Para o câmbio e ambiente macro, política monetária do Fed continua tendo forte influência

Durante boa parte de dezembro, o mercado cambial brasileiro tem sido influenciado majoritariamente por fatores externos, tendência que se estende para o início de 2024. As discussões a respeito do ritmo de desaceleração da economia americana e em qual momento do ano o Federal Reserve iniciará o início da trajetória redução na taxa básica de juros dos Estados Unidos tem tido grande peso sobre os mercados de divisas. 

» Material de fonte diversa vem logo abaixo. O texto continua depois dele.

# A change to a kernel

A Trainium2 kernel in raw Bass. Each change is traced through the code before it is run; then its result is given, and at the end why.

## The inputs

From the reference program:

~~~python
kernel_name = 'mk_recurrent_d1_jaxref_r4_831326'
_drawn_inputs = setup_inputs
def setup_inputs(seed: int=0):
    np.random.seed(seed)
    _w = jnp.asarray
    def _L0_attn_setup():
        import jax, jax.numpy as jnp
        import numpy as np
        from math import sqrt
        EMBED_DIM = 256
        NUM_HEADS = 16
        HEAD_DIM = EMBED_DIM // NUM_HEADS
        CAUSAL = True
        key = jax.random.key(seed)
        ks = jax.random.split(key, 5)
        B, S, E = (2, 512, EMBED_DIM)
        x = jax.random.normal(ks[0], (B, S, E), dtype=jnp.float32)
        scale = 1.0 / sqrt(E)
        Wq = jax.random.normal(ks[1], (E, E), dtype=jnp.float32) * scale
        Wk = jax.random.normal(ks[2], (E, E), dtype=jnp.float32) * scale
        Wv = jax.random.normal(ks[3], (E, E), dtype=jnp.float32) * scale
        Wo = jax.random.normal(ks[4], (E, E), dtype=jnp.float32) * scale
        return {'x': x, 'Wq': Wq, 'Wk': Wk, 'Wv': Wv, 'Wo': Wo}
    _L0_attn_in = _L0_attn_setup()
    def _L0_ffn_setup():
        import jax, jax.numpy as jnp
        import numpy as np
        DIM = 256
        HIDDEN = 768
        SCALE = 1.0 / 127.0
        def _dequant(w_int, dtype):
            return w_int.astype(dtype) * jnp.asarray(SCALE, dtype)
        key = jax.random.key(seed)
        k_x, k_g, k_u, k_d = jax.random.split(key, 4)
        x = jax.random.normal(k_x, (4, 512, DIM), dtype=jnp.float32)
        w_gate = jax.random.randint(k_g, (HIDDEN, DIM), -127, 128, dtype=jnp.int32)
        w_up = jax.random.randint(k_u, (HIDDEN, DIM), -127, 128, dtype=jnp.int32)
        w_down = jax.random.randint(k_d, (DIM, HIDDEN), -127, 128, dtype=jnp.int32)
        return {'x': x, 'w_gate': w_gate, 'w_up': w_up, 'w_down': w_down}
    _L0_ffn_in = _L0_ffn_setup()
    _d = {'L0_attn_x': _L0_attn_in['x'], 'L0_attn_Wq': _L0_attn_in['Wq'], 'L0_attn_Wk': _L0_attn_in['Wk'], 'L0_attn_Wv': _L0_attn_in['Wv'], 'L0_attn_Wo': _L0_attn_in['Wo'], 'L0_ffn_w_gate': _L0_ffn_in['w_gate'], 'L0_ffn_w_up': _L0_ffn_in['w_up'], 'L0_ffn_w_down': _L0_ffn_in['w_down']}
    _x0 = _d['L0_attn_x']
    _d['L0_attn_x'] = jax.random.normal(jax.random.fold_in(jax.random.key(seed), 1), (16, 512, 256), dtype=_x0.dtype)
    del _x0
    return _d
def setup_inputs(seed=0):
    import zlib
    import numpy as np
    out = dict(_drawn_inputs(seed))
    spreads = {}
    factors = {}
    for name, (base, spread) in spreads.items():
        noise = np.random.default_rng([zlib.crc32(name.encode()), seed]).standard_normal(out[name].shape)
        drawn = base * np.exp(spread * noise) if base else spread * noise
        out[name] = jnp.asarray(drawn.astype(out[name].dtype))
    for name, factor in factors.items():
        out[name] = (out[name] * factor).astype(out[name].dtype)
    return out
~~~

De forma geral, a divulgação nas últimas semanas de dados que corroboram a visão de desaceleração suave da inflação e do crescimento de mercado de trabalho nos EUA auxiliam na visão de parte dos membros do Fed de que a taxa de juros do país já permaneceu em nível restritivo por tempo o bastante, e pode passar um processo de abrandamento. A redução dos juros americanos tende a elevar o diferencial entre os rendimentos esperado de ativos brasileiros e americanos, o que é positivo para a moeda brasileira. Adicionalmente, este cenário também favorece ativos de risco, como commodities, podendo beneficiar as cotações de café.

Por outro lado, algumas divulgações sobre a economia americana ainda sugerem uma economia aquecida, como os dados do mercado de trabalho de dezembro publicados na última sexta-feira (5), que mostraram uma criação líquida de 216 mil novos empregos no país contra estimativas de 170 mil. Neste contexto, se há uma semana, o CME FedWatch indicava 88,5% das apostas de que o Comitê Federal de Mercado Aberto (FOMC) iniciará os cortes na taxa básica em seu encontro de março, na última sexta essa probabilidade era de 68,3%. Assim, o Índice de Inflação ao Consumidor (CPI) de dezembro nos Estados Unidos, que será divulgado na próxima quinta-feira (11) pelo Departamento de Estatísticas Trabalhistas (BLS), é o indicador mais aguardado para a próxima semana, com seu resultado devendo influenciar as expectativas para a política monetária americana. A mediana das projeções aponta um avanço mensal de 0,2%, leve aceleração em relação à alta de 0,1% registrada em novembro e maior nível desde setembro, quando foi de 0,4%.